What you are asked to do – Could you restate word for word every line of the records below, from the first one to the one holding "--- before.py"?

Data records –
================

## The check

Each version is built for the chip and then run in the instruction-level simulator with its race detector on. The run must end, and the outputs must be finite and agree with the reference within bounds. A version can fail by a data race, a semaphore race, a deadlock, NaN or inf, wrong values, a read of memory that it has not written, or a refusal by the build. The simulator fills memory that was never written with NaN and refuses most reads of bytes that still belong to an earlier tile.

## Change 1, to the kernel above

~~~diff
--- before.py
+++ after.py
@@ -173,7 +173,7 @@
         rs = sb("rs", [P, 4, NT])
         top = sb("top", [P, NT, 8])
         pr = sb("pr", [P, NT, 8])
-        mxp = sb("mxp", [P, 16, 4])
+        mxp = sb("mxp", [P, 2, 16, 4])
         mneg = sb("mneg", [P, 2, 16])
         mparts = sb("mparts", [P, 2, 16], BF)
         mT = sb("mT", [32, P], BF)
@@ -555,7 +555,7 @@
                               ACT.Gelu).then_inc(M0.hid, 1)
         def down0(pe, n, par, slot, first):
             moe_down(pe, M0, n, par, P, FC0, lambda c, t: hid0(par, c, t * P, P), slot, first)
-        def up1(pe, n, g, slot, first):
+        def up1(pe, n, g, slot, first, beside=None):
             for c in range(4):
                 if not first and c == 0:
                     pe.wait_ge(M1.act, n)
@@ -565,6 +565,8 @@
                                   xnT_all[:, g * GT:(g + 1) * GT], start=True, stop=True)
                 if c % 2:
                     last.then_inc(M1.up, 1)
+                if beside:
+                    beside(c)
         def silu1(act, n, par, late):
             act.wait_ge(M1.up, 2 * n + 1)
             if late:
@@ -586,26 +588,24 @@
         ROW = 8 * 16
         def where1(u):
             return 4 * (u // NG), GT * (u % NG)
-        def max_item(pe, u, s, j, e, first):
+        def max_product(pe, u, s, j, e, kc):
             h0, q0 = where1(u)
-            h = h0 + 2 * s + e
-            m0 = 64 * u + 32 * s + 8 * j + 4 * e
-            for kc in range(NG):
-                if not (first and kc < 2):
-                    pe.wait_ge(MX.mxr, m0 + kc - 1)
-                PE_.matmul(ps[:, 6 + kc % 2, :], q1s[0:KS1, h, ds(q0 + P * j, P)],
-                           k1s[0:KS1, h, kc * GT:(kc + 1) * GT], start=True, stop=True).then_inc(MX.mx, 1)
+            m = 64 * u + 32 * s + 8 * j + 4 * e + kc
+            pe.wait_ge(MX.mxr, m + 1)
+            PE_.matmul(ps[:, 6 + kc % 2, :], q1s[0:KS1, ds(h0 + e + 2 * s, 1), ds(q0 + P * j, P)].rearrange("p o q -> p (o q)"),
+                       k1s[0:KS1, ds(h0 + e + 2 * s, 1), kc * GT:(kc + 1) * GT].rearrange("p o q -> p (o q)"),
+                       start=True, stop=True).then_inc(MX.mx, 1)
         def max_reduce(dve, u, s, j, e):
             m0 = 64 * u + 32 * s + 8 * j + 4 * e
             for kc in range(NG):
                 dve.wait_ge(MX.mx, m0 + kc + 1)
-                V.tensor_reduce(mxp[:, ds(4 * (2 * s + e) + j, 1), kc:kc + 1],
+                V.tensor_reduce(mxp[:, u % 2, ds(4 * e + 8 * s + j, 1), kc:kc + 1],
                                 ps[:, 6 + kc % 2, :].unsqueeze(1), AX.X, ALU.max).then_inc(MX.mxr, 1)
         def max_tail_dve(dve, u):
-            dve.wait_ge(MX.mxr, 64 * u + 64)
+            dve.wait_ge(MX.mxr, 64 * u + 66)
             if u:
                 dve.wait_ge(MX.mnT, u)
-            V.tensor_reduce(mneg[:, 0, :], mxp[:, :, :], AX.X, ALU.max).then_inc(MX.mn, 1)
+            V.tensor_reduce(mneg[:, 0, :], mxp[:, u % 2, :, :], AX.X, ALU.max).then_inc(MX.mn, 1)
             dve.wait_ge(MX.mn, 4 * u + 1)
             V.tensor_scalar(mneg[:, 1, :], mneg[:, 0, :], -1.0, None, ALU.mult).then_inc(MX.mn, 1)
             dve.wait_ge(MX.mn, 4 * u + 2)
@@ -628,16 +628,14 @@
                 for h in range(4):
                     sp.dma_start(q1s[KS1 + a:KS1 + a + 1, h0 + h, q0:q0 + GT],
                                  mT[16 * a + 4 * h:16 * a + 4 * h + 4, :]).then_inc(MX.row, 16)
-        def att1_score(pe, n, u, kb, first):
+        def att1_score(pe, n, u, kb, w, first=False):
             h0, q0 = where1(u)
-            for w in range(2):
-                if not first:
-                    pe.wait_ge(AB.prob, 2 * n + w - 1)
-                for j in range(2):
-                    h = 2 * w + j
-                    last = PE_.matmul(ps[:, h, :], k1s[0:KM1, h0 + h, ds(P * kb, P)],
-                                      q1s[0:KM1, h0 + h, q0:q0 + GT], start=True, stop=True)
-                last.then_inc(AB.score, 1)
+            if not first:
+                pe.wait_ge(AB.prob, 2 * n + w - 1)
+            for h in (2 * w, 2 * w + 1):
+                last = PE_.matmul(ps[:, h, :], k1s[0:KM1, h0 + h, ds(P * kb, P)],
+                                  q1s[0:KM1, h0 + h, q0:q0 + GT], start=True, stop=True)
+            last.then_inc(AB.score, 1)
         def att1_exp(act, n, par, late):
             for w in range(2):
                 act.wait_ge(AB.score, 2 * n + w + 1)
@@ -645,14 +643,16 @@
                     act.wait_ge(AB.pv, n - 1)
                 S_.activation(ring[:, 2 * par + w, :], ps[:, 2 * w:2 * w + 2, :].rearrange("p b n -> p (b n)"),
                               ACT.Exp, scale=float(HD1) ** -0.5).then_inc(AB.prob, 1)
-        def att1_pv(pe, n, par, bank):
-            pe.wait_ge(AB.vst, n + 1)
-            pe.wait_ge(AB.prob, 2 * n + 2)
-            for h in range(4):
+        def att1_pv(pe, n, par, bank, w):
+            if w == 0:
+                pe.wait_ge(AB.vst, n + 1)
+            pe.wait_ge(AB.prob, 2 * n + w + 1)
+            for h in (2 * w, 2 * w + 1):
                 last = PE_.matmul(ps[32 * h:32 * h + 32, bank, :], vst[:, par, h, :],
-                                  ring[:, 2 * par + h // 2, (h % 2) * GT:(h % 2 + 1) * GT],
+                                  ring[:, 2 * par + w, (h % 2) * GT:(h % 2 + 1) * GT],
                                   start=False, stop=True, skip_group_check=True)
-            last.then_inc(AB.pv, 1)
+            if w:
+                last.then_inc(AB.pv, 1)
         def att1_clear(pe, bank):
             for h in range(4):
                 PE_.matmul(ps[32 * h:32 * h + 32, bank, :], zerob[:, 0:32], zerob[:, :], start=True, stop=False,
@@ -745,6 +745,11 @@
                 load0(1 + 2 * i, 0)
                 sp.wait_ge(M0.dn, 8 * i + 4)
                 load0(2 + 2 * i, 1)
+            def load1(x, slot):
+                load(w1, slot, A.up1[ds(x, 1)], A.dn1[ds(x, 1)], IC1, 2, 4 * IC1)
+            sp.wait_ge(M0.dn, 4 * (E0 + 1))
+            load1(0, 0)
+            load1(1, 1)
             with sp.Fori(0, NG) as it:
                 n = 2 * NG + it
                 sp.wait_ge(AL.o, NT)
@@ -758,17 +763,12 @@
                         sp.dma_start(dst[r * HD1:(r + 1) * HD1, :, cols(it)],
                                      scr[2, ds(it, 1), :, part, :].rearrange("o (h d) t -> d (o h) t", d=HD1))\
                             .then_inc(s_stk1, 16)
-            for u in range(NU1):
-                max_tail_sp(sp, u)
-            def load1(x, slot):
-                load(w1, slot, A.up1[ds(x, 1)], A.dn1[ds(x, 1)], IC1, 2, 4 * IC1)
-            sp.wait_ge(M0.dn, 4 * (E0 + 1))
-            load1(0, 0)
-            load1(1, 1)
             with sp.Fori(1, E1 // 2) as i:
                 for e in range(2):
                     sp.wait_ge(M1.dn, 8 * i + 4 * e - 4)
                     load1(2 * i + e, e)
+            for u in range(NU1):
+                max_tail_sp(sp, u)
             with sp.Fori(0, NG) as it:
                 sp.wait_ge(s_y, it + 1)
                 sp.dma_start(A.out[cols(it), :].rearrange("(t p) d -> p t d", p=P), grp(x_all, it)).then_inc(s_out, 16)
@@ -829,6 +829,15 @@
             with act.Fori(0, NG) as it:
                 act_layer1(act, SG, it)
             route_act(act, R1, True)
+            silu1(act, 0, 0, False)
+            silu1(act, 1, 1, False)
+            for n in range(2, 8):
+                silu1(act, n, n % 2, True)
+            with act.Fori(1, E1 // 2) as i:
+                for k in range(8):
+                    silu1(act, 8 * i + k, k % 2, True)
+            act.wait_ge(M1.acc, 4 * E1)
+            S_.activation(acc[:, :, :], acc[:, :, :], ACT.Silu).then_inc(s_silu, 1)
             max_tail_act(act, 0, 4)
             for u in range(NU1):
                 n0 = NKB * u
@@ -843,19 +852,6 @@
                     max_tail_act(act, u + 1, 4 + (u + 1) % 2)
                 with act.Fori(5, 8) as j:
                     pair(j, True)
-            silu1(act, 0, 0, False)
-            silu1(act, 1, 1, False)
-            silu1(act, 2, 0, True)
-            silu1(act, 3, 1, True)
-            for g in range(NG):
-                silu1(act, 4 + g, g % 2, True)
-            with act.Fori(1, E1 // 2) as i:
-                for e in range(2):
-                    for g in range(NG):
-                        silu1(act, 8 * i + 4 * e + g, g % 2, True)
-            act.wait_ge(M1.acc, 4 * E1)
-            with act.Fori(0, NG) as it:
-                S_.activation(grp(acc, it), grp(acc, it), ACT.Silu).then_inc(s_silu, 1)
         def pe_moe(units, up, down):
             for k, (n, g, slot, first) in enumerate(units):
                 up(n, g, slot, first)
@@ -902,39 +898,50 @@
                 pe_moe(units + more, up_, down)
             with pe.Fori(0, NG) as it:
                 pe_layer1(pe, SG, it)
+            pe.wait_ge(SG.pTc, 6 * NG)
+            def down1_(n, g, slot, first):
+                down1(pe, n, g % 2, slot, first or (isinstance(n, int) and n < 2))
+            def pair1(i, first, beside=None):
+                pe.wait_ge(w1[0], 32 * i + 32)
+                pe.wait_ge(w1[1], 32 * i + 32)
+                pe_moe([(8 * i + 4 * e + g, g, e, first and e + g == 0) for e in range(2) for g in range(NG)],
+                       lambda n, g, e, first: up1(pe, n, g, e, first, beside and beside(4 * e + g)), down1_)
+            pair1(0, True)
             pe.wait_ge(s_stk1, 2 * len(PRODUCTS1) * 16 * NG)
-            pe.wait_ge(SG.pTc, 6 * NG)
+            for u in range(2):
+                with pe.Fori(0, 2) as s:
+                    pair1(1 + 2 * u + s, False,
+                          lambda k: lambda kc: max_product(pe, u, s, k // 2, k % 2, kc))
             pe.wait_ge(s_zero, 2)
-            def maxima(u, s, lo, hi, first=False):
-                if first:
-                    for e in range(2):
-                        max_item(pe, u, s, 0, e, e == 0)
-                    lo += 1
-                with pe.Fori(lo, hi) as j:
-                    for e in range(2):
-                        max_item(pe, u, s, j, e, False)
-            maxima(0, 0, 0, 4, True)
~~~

================

Output –
## The check

Each version is built for the chip and then run in the instruction-level simulator with its race detector on. The run must end, and the outputs must be finite and agree with the reference within bounds. A version can fail by a data race, a semaphore race, a deadlock, NaN or inf, wrong values, a read of memory that it has not written, or a refusal by the build. The simulator fills memory that was never written with NaN and refuses most reads of bytes that still belong to an earlier tile.

## Change 1, to the kernel above

~~~diff
--- before.py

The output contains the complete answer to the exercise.